TASK ITEM → Below are some records. Return exactly the lines from the one containing "- 0.6 us come" through the one containing "us too low.**", both included, and only those.

Excerpts from a dataset →
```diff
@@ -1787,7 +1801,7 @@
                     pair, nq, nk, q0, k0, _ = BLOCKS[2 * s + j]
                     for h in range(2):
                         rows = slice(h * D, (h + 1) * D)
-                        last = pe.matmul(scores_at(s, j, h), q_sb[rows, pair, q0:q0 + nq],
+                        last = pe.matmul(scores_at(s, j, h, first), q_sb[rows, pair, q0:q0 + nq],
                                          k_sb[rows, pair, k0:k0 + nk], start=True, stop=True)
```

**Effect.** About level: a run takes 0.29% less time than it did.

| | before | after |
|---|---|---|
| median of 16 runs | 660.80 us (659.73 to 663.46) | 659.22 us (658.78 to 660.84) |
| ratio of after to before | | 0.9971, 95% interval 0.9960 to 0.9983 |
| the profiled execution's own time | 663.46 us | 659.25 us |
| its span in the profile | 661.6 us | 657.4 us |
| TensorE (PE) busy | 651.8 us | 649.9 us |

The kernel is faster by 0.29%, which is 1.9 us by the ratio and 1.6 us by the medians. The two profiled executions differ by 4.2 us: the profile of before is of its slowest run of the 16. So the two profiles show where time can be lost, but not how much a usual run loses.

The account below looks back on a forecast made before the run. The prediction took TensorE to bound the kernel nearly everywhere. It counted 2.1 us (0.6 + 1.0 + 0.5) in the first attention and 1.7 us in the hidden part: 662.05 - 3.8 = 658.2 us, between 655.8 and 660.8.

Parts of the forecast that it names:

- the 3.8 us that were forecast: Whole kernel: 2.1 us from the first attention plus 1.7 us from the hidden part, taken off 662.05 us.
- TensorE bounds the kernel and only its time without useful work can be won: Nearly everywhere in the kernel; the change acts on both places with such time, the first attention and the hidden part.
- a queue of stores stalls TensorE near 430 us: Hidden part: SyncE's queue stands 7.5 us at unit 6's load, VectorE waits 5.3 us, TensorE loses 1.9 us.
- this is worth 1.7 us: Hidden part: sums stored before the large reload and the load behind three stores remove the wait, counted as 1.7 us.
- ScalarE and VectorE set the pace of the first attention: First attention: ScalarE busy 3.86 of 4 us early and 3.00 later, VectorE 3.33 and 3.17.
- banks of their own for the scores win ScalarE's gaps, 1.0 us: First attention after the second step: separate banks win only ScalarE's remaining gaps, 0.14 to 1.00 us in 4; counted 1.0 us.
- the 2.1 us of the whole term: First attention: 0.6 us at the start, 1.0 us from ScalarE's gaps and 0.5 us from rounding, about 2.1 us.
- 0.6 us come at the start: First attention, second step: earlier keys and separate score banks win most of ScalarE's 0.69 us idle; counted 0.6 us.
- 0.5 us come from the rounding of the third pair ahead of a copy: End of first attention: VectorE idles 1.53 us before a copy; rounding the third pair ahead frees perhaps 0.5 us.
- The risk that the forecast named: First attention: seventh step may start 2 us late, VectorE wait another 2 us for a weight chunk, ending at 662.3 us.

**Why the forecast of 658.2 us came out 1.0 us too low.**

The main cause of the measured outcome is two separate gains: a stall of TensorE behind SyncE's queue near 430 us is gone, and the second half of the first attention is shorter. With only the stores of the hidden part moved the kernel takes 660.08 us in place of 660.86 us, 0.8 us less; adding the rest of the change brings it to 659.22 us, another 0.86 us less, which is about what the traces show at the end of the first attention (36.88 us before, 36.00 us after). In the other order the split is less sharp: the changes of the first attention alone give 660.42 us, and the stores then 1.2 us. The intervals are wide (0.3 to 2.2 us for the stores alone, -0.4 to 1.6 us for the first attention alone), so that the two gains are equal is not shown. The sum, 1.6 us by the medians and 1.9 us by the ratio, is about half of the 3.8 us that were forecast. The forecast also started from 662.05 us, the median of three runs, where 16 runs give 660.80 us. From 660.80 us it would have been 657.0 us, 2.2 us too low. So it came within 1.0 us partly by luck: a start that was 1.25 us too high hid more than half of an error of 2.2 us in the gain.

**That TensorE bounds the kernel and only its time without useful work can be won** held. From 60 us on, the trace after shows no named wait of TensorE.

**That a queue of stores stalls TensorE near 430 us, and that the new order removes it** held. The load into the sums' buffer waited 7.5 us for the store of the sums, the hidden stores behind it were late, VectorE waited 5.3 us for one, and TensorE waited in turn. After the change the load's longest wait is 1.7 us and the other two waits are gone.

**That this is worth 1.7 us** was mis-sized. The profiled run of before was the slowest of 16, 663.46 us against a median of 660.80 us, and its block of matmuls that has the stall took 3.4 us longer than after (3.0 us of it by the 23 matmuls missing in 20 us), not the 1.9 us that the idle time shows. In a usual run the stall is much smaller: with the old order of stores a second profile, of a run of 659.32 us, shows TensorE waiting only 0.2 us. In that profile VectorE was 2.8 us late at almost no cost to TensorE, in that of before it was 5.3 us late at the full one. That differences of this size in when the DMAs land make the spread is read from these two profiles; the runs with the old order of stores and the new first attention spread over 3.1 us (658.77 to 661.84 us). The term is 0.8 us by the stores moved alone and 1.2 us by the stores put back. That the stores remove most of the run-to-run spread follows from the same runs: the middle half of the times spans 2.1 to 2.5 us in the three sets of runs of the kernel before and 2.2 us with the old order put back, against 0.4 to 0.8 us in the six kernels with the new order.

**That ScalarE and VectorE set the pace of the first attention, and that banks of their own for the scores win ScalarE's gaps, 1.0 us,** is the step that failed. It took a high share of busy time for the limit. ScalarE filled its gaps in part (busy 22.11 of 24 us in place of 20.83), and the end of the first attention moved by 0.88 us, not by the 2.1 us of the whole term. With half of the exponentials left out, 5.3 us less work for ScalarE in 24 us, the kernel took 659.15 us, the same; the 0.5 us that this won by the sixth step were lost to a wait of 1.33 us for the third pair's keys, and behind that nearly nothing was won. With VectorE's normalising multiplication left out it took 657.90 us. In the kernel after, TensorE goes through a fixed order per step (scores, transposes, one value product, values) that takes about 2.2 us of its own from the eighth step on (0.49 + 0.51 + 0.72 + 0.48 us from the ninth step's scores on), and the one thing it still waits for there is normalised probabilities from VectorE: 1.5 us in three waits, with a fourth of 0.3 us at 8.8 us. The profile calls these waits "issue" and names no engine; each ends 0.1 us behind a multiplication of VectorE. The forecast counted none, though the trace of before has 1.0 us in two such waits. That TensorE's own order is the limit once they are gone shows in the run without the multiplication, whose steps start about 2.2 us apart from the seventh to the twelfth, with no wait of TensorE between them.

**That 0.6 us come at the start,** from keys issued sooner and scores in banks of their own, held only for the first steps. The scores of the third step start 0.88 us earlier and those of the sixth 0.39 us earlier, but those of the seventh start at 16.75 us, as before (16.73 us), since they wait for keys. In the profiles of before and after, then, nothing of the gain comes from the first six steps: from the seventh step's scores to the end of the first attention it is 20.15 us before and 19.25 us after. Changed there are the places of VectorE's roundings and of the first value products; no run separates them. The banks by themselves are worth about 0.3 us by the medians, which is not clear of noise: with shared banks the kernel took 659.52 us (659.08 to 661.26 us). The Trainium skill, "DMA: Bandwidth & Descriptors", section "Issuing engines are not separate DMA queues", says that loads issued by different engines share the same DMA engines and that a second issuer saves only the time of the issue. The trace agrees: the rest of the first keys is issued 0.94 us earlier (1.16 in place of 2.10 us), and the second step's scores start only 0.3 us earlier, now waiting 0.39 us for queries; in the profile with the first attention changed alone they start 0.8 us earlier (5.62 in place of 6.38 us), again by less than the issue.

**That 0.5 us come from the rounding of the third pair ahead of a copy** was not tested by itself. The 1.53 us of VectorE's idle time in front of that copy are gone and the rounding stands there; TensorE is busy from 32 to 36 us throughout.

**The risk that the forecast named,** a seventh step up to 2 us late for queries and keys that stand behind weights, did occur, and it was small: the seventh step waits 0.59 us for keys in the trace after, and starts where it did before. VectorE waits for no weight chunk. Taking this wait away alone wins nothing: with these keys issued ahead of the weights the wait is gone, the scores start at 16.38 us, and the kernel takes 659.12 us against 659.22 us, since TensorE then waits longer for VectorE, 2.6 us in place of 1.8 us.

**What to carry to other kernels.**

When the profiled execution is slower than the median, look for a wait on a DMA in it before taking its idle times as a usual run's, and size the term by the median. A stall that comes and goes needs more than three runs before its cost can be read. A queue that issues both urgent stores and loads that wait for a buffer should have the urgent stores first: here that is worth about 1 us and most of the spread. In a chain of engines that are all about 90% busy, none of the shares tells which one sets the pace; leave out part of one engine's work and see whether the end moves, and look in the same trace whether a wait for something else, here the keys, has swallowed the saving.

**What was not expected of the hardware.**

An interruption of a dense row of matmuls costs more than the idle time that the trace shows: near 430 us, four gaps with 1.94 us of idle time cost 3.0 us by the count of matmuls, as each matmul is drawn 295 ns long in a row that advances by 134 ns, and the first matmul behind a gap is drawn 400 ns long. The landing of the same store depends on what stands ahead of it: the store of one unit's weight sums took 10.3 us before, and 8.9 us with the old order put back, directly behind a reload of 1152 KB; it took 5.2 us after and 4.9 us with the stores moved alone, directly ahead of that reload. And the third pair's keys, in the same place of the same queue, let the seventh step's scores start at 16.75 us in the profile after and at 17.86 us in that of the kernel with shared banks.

PROBLEM SOLUTION →
- 0.6 us come at the start: First attention, second step: earlier keys and separate score banks win most of ScalarE's 0.69 us idle; counted 0.6 us.
- 0.5 us come from the rounding of the third pair ahead of a copy: End of first attention: VectorE idles 1.53 us before a copy; rounding the third pair ahead frees perhaps 0.5 us.
- The risk that the forecast named: First attention: seventh step may start 2 us late, VectorE wait another 2 us for a weight chunk, ending at 662.3 us.

**Why the forecast of 658.2 us came out 1.0 us too low.**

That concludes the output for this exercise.